What the task asks → Write out every record again, exactly.

--

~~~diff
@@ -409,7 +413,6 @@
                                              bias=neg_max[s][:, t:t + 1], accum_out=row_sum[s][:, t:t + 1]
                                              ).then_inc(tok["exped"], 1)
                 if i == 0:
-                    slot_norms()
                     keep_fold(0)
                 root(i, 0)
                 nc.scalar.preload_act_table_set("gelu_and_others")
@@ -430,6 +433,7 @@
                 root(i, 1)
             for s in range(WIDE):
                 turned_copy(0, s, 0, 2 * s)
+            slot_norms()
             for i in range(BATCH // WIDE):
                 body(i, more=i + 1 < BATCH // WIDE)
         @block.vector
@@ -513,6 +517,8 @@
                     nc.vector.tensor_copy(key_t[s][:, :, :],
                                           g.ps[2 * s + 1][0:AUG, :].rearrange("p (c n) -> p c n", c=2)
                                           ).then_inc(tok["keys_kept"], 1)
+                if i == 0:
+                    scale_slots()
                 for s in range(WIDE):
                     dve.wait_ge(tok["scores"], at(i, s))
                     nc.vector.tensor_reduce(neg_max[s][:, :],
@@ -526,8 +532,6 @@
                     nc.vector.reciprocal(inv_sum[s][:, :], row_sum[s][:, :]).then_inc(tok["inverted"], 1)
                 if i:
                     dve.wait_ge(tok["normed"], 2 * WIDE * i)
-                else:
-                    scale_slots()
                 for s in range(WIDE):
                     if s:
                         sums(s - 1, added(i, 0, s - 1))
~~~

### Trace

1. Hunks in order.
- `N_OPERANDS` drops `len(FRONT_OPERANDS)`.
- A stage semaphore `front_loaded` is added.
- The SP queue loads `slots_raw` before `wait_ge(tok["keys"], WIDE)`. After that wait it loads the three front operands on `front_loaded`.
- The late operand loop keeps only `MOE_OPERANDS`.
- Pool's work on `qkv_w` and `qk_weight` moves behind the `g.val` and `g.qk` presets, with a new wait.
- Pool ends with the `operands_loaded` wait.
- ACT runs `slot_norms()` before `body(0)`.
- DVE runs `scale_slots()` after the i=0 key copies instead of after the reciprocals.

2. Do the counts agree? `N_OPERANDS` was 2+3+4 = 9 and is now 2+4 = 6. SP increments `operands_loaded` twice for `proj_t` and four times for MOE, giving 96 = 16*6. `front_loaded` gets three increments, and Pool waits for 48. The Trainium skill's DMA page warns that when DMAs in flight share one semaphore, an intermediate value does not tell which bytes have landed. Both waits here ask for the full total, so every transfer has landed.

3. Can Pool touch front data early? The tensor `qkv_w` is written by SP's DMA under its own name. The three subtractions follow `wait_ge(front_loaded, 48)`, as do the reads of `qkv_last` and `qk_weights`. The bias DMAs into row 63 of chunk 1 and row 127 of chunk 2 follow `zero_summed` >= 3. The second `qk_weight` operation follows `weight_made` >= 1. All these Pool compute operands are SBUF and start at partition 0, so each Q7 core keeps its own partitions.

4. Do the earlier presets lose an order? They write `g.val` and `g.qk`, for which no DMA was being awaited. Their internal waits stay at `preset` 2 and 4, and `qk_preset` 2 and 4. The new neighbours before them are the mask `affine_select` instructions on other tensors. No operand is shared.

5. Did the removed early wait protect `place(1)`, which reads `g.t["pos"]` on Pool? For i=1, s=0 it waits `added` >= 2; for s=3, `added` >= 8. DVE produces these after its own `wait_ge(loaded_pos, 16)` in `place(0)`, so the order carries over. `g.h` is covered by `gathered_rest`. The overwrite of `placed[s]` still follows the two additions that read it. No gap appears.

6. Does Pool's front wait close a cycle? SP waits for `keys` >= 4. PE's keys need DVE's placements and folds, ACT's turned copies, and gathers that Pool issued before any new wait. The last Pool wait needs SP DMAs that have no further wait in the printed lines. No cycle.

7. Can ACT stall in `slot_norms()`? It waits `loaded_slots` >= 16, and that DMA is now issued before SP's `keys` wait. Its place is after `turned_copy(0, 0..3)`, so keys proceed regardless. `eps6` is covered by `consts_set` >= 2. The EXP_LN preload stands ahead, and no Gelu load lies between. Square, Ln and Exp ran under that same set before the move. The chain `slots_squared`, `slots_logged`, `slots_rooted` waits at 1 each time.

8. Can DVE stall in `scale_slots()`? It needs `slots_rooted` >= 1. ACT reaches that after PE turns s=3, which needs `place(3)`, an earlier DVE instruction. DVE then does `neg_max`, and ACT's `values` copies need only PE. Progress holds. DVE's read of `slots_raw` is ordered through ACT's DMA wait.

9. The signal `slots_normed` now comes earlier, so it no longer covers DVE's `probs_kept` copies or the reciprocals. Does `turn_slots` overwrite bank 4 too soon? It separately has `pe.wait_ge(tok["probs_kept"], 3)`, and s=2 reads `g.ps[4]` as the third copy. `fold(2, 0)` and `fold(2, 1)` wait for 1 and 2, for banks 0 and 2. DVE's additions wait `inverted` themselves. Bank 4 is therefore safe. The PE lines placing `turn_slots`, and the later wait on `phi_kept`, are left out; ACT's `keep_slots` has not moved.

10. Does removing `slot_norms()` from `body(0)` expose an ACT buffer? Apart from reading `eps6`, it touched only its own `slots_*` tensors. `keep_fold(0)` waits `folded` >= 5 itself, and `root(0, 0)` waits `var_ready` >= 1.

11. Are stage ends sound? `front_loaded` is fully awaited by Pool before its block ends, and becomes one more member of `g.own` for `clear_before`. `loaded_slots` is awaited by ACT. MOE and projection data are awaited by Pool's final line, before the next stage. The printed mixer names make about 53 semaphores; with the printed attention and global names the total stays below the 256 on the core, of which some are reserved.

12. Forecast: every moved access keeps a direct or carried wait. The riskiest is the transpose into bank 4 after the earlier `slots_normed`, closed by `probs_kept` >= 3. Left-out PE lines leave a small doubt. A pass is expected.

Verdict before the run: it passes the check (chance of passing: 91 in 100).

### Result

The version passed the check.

--

Result of the task →
~~~diff
@@ -409,7 +413,6 @@
                                              bias=neg_max[s][:, t:t + 1], accum_out=row_sum[s][:, t:t + 1]
                                              ).then_inc(tok["exped"], 1)
                 if i == 0:
-                    slot_norms()
                     keep_fold(0)
                 root(i, 0)
                 nc.scalar.preload_act_table_set("gelu_and_others")
@@ -430,6 +433,7 @@
                 root(i, 1)
             for s in range(WIDE):
                 turned_copy(0, s, 0, 2 * s)
+            slot_norms()
             for i in range(BATCH // WIDE):
                 body(i, more=i + 1 < BATCH // WIDE)
         @block.vector
@@ -513,6 +517,8 @@
                     nc.vector.tensor_copy(key_t[s][:, :, :],
                                           g.ps[2 * s + 1][0:AUG, :].rearrange("p (c n) -> p c n", c=2)
                                           ).then_inc(tok["keys_kept"], 1)
+                if i == 0:
+                    scale_slots()
                 for s in range(WIDE):
                     dve.wait_ge(tok["scores"], at(i, s))
                     nc.vector.tensor_reduce(neg_max[s][:, :],
@@ -526,8 +532,6 @@
                     nc.vector.reciprocal(inv_sum[s][:, :], row_sum[s][:, :]).then_inc(tok["inverted"], 1)
                 if i:
                     dve.wait_ge(tok["normed"], 2 * WIDE * i)
-                else:
-                    scale_slots()
                 for s in range(WIDE):
                     if s:
                         sums(s - 1, added(i, 0, s - 1))
~~~

### Trace

1. Hunks in order.
- `N_OPERANDS` drops `len(FRONT_OPERANDS)`.
- A stage semaphore `front_loaded` is added.
- The SP queue loads `slots_raw` before `wait_ge(tok["keys"], WIDE)`. After that wait it loads the three front operands on `front_loaded`.
- The late operand loop keeps only `MOE_OPERANDS`.
- Pool's work on `qkv_w` and `qk_weight` moves behind the `g.val` and `g.qk` presets, with a new wait.
- Pool ends with the `operands_loaded` wait.
- ACT runs `slot_norms()` before `body(0)`.
- DVE runs `scale_slots()` after the i=0 key copies instead of after the reciprocals.

2. Do the counts agree? `N_OPERANDS` was 2+3+4 = 9 and is now 2+4 = 6. SP increments `operands_loaded` twice for `proj_t` and four times for MOE, giving 96 = 16*6. `front_loaded` gets three increments, and Pool waits for 48. The Trainium skill's DMA page warns that when DMAs in flight share one semaphore, an intermediate value does not tell which bytes have landed. Both waits here ask for the full total, so every transfer has landed.

3. Can Pool touch front data early? The tensor `qkv_w` is written by SP's DMA under its own name. The three subtractions follow `wait_ge(front_loaded, 48)`, as do the reads of `qkv_last` and `qk_weights`. The bias DMAs into row 63 of chunk 1 and row 127 of chunk 2 follow `zero_summed` >= 3. The second `qk_weight` operation follows `weight_made` >= 1. All these Pool compute operands are SBUF and start at partition 0, so each Q7 core keeps its own partitions.

4. Do the earlier presets lose an order? They write `g.val` and `g.qk`, for which no DMA was being awaited. Their internal waits stay at `preset` 2 and 4, and `qk_preset` 2 and 4. The new neighbours before them are the mask `affine_select` instructions on other tensors. No operand is shared.

5. Did the removed early wait protect `place(1)`, which reads `g.t["pos"]` on Pool? For i=1, s=0 it waits `added` >= 2; for s=3, `added` >= 8. DVE produces these after its own `wait_ge(loaded_pos, 16)` in `place(0)`, so the order carries over. `g.h` is covered by `gathered_rest`. The overwrite of `placed[s]` still follows the two additions that read it. No gap appears.

6. Does Pool's front wait close a cycle? SP waits for `keys` >= 4. PE's keys need DVE's placements and folds, ACT's turned copies, and gathers that Pool issued before any new wait. The last Pool wait needs SP DMAs that have no further wait in the printed lines. No cycle.

7. Can ACT stall in `slot_norms()`? It waits `loaded_slots` >= 16, and that DMA is now issued before SP's `keys` wait. Its place is after `turned_copy(0, 0..3)`, so keys proceed regardless. `eps6` is covered by `consts_set` >= 2. The EXP_LN preload stands ahead, and no Gelu load lies between. Square, Ln and Exp ran under that same set before the move. The chain `slots_squared`, `slots_logged`, `slots_rooted` waits at 1 each time.

8. Can DVE stall in `scale_slots()`? It needs `slots_rooted` >= 1. ACT reaches that after PE turns s=3, which needs `place(3)`, an earlier DVE instruction. DVE then does `neg_max`, and ACT's `values` copies need only PE. Progress holds. DVE's read of `slots_raw` is ordered through ACT's DMA wait.

9. The signal `slots_normed` now comes earlier, so it no longer covers DVE's `probs_kept` copies or the reciprocals. Does `turn_slots` overwrite bank 4 too soon? It separately has `pe.wait_ge(tok["probs_kept"], 3)`, and s=2 reads `g.ps[4]` as the third copy. `fold(2, 0)` and `fold(2, 1)` wait for 1 and 2, for banks 0 and 2. DVE's additions wait `inverted` themselves. Bank 4 is therefore safe. The PE lines placing `turn_slots`, and the later wait on `phi_kept`, are left out; ACT's `keep_slots` has not moved.

10. Does removing `slot_norms()` from `body(0)` expose an ACT buffer? Apart from reading `eps6`, it touched only its own `slots_*` tensors. `keep_fold(0)` waits `folded` >= 5 itself, and `root(0, 0)` waits `var_ready` >= 1.

11. Are stage ends sound? `front_loaded` is fully awaited by Pool before its block ends, and becomes one more member of `g.own` for `clear_before`. `loaded_slots` is awaited by ACT. MOE and projection data are awaited by Pool's final line, before the next stage. The printed mixer names make about 53 semaphores; with the printed attention and global names the total stays below the 256 on the core, of which some are reserved.

12. Forecast: every moved access keeps a direct or carried wait. The riskiest is the transpose into bank 4 after the earlier `slots_normed`, closed by `probs_kept` >= 3. Left-out PE lines leave a small doubt. A pass is expected.

Verdict before the run: it passes the check (chance of passing: 91 in 100).

### Result

The version passed the check.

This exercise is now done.